La vida del conde parecía transcurrir en la placidez del tedio aristocrático hasta que las habladurías promovidas por el republicanismo y la envidia le acusaron de ser el responsable de la desaparición de dos alumnas del Colegio Mayor. El conde cambió su residencia de Vic por una posesión de su bisabuelo en Sant Ferriol d’Entremón, creyendo que la distancia apaciguaría los ánimos. Y los ánimos se apaciguaron, pero el subinspector Alegre decidió vigilarle de modo discreto. Alegre, perspicaz e incisivo, descubrió que en Sant Ferriol el conde frecuentaba a la viuda Matabosch y, mediante una argucia, consiguió que ella le contara los entresijos de la relación con el aristócrata.
La señora declaró al policía que, tras encamarse una mañana con el conde en estado ebrio, este le dijo que había descubierto un antiguo ritual contra la sequía, y que lo había practicado. Se trataba de sacrificar a una chica virgen para verter su sangre en un arroyo de aguas puras. Fueron sus palabras en el lecho de la viuda: «Me costó mucho encontrar ambas cosas: no todas las señoritas del Colegio Mayor son lo que parecen, y en estas comarcas porcinas no hay arroyos limpios de purines. Tuve que hacerlo dos veces, pero aquí tienes el resultado, y toda Cataluña debería agradecer mi acción benéfica, el único esfuerzo que he hecho en mi vida: ahora llueve».

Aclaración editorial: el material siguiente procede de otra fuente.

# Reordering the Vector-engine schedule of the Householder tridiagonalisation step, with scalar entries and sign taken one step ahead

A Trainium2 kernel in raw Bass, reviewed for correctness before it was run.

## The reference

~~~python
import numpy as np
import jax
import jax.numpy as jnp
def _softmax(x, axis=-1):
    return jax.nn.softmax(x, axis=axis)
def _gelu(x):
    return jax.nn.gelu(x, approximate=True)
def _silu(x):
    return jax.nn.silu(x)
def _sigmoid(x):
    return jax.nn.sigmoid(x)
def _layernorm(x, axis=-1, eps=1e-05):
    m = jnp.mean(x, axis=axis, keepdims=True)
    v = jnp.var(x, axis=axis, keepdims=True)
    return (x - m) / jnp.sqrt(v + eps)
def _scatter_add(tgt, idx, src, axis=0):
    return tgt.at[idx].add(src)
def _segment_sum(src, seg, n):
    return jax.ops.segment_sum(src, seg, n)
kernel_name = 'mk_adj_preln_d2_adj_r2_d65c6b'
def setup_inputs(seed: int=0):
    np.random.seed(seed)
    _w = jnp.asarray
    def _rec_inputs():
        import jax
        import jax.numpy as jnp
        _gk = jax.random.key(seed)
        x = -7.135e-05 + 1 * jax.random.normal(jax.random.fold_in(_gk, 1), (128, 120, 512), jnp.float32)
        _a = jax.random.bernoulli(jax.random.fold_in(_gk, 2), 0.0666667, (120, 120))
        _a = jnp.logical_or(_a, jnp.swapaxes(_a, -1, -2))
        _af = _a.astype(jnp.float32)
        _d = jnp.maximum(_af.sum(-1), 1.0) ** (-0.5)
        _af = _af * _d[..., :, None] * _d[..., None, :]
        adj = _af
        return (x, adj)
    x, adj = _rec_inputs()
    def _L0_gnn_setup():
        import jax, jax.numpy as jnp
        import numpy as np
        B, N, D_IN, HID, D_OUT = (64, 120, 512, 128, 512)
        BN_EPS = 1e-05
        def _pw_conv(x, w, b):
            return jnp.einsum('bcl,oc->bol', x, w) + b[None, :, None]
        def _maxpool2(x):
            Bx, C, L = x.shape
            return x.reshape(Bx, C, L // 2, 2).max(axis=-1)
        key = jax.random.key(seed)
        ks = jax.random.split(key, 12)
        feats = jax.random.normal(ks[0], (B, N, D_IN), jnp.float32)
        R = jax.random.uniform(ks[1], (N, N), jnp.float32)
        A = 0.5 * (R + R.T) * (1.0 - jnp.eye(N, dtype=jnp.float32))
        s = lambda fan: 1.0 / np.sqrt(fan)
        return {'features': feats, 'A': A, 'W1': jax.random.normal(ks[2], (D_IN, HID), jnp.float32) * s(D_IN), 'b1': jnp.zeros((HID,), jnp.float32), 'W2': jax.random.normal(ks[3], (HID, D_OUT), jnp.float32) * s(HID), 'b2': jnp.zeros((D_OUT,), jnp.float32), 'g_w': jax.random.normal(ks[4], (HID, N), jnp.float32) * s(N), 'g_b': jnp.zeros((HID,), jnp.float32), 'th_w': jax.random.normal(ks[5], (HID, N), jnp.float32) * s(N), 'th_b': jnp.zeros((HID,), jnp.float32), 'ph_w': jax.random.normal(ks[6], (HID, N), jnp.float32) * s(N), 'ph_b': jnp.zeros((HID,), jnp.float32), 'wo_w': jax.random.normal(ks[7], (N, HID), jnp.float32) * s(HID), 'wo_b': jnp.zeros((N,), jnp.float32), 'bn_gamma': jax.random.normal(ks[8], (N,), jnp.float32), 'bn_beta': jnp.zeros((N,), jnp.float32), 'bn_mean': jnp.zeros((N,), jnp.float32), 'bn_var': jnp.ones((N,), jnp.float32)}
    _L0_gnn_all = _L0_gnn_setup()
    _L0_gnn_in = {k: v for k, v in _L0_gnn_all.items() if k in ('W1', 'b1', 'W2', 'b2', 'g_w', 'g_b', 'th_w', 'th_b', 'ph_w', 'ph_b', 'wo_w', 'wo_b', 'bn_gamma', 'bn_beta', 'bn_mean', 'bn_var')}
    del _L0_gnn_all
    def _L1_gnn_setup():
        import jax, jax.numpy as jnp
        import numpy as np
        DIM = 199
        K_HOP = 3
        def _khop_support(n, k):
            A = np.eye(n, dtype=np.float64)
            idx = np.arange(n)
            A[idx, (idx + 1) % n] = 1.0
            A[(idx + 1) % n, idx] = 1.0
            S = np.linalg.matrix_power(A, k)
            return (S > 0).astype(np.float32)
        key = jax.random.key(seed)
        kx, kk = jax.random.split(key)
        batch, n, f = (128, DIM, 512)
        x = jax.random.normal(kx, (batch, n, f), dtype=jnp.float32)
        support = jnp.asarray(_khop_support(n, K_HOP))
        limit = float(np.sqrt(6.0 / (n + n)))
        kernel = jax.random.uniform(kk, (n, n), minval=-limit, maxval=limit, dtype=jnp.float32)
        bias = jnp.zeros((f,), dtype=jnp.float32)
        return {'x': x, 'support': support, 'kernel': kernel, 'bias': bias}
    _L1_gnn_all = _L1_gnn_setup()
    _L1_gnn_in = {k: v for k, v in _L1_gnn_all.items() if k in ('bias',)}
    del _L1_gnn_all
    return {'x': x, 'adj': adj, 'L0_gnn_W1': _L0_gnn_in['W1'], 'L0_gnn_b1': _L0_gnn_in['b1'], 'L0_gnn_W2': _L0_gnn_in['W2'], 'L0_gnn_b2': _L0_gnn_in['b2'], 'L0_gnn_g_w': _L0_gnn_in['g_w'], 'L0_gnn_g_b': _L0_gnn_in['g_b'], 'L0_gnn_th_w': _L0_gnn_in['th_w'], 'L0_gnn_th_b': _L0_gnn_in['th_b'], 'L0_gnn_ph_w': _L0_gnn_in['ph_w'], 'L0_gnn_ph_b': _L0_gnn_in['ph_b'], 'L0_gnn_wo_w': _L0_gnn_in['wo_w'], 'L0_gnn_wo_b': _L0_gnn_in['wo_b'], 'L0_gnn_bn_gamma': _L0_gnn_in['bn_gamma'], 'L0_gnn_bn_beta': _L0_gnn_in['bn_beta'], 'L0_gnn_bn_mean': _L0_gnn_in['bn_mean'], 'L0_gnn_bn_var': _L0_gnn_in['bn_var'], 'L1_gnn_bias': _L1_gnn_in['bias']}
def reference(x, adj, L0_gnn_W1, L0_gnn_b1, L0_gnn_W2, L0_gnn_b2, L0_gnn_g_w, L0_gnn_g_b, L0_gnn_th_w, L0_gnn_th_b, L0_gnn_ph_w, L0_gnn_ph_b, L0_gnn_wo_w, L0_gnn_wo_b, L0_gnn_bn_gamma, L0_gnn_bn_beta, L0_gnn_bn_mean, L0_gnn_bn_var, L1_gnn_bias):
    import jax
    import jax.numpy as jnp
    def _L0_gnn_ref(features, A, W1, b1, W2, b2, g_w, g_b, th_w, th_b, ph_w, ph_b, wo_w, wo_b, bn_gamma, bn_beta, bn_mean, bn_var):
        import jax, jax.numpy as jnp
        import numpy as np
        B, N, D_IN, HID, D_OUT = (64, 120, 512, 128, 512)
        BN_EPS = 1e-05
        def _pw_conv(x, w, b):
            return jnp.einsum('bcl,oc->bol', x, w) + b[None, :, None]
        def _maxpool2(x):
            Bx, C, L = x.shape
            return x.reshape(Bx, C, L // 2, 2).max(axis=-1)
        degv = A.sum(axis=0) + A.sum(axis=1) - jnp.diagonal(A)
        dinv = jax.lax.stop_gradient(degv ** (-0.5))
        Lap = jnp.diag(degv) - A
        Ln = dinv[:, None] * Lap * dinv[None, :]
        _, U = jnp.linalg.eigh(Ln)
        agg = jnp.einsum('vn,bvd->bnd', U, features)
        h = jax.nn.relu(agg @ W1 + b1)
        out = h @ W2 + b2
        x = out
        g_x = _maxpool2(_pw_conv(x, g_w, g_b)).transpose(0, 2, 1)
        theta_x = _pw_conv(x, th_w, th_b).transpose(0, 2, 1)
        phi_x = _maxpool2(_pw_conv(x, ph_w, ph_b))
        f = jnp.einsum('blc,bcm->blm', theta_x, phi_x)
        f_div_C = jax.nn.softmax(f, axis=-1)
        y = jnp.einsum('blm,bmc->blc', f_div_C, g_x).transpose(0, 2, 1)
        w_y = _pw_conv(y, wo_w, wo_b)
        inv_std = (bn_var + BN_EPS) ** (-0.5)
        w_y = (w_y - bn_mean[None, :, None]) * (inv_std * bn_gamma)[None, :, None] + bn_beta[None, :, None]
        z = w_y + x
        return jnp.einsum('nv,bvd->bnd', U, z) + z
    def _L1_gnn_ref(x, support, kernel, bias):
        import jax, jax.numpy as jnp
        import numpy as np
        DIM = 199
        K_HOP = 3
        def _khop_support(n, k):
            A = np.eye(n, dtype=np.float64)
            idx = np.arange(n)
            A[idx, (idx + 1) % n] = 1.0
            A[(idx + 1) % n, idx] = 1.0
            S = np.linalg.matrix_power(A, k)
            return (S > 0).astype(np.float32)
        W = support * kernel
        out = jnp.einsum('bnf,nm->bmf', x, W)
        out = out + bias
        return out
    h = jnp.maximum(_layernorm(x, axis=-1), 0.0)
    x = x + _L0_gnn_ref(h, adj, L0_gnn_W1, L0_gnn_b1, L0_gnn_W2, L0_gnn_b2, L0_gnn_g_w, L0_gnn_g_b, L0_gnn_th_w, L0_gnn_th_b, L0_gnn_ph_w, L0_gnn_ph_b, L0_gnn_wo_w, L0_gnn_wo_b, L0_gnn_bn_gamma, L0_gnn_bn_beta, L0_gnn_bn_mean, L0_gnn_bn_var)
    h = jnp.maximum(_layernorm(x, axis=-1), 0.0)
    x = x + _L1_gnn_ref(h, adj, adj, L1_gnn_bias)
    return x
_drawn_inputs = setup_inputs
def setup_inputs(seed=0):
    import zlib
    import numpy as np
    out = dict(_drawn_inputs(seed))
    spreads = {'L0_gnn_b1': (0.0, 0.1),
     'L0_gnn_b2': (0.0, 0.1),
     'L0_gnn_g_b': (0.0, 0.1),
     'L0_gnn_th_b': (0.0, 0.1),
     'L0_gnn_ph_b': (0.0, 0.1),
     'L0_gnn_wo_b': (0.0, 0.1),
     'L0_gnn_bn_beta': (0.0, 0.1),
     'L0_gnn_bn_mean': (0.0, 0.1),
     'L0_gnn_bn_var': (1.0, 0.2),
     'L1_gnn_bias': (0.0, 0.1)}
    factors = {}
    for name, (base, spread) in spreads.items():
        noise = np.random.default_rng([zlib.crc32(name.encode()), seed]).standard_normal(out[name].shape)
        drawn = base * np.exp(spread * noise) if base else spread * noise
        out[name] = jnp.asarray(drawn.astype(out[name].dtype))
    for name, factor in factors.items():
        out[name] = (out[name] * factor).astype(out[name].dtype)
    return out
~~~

El subinspector Alegre ordenó la detención del conde y dos agentes acudieron a Sant Ferriol. Cuando llegaron allí encontraron que la chusma rodeaba el domicilio de Juan de Voltregà para impedir la acción policial, enarbolando banderas y antorchas, y profiriendo gritos agrícolas y nacionalistas. El propio párroco de la localidad estaba entre la multitud, pidiendo la bendición papal para el conde por haberles traído esa lluvia que solo llovía sobre tierra catalana. Los agentes dieron media vuelta. Fueron procesados por cobardía y destinados a Fernando Poo como castigo.

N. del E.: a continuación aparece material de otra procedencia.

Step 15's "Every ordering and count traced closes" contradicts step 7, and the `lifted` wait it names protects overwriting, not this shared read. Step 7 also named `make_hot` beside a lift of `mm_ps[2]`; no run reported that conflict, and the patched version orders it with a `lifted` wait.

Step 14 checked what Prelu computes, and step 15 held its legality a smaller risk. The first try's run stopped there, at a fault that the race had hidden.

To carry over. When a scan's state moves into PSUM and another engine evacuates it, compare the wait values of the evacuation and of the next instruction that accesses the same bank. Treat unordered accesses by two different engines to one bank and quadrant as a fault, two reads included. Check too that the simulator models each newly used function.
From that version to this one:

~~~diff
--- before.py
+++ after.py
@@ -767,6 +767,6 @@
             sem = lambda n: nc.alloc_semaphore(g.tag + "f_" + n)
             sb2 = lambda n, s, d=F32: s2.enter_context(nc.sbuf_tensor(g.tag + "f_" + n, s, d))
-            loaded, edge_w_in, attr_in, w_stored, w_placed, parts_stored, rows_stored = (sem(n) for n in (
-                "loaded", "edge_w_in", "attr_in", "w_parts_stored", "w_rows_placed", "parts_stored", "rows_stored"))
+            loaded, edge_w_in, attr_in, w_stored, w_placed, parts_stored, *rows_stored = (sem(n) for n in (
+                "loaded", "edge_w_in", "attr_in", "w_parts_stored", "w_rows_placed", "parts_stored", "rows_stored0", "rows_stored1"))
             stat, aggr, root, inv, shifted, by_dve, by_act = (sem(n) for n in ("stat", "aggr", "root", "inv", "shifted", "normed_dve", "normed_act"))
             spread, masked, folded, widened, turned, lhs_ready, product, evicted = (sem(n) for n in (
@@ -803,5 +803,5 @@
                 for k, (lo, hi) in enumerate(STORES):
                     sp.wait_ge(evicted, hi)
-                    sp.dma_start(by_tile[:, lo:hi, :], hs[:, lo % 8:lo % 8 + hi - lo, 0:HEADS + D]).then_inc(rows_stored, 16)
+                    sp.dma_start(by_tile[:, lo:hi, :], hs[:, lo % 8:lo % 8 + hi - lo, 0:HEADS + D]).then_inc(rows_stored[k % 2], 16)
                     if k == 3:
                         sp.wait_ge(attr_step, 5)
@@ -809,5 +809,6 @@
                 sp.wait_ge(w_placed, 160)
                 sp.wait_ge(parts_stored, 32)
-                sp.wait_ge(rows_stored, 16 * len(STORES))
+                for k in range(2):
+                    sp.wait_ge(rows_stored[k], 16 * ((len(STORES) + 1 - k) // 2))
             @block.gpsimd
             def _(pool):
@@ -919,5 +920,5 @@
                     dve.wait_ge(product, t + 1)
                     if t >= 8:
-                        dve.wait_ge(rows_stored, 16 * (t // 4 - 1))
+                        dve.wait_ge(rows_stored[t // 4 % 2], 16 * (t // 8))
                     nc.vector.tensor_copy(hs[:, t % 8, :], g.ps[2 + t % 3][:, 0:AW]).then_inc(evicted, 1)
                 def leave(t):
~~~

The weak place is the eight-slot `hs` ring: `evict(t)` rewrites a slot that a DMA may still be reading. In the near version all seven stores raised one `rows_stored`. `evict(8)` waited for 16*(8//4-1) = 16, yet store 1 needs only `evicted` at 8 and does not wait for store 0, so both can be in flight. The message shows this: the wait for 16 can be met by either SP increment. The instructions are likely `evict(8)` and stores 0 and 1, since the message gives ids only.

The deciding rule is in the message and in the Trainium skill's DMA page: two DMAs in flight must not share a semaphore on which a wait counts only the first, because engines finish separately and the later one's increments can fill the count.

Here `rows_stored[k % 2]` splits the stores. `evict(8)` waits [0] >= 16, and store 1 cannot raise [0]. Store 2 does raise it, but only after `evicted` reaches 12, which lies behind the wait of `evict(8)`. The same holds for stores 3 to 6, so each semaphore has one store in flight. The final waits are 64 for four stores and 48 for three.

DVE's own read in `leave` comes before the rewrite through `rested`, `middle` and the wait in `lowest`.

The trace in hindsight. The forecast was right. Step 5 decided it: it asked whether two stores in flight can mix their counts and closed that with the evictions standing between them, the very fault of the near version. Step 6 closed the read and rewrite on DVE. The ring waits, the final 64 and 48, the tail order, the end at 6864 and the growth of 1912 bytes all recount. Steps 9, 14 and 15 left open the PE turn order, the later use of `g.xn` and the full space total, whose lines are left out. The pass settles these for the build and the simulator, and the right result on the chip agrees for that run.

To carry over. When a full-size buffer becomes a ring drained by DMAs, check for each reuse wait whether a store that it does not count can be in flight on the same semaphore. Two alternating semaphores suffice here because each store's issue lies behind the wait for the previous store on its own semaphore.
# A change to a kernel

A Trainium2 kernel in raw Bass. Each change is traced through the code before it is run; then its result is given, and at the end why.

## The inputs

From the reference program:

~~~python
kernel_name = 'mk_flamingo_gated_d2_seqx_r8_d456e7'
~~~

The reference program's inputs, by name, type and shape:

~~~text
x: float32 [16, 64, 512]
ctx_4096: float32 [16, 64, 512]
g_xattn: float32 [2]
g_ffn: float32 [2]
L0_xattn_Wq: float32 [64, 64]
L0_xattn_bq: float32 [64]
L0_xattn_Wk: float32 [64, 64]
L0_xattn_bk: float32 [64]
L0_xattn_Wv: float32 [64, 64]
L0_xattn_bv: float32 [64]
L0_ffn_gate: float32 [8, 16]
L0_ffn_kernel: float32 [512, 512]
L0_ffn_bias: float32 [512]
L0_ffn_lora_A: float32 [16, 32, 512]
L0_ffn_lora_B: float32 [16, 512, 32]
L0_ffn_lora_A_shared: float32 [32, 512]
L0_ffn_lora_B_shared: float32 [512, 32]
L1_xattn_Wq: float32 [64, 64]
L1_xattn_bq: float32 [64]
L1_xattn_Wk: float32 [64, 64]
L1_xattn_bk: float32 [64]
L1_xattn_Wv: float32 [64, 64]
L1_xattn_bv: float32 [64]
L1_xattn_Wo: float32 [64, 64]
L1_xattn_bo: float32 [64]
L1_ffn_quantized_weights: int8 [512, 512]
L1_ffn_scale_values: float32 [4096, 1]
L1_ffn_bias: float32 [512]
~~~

Pocas semanas más tarde, el padre de una de las niñas desaparecidas se presentó en Sant Ferriol disfrazado de Embajador de la Santa Sede. Cuando dio con Juan de Voltregà le clavó un azadón en la cabeza calva. En el mismo instante cayó una lluvia torrencial sobre la población que se llevó a varias granjas porcinas río abajo. Eso sucedió un 7 de junio y, por este motivo, una plaza del pueblo lleva el nombre de «Plaça del 7 de Juny», para conmemorar la muerte de los cerdos y la pérdida pecuniaria de los ganaderos comarcales.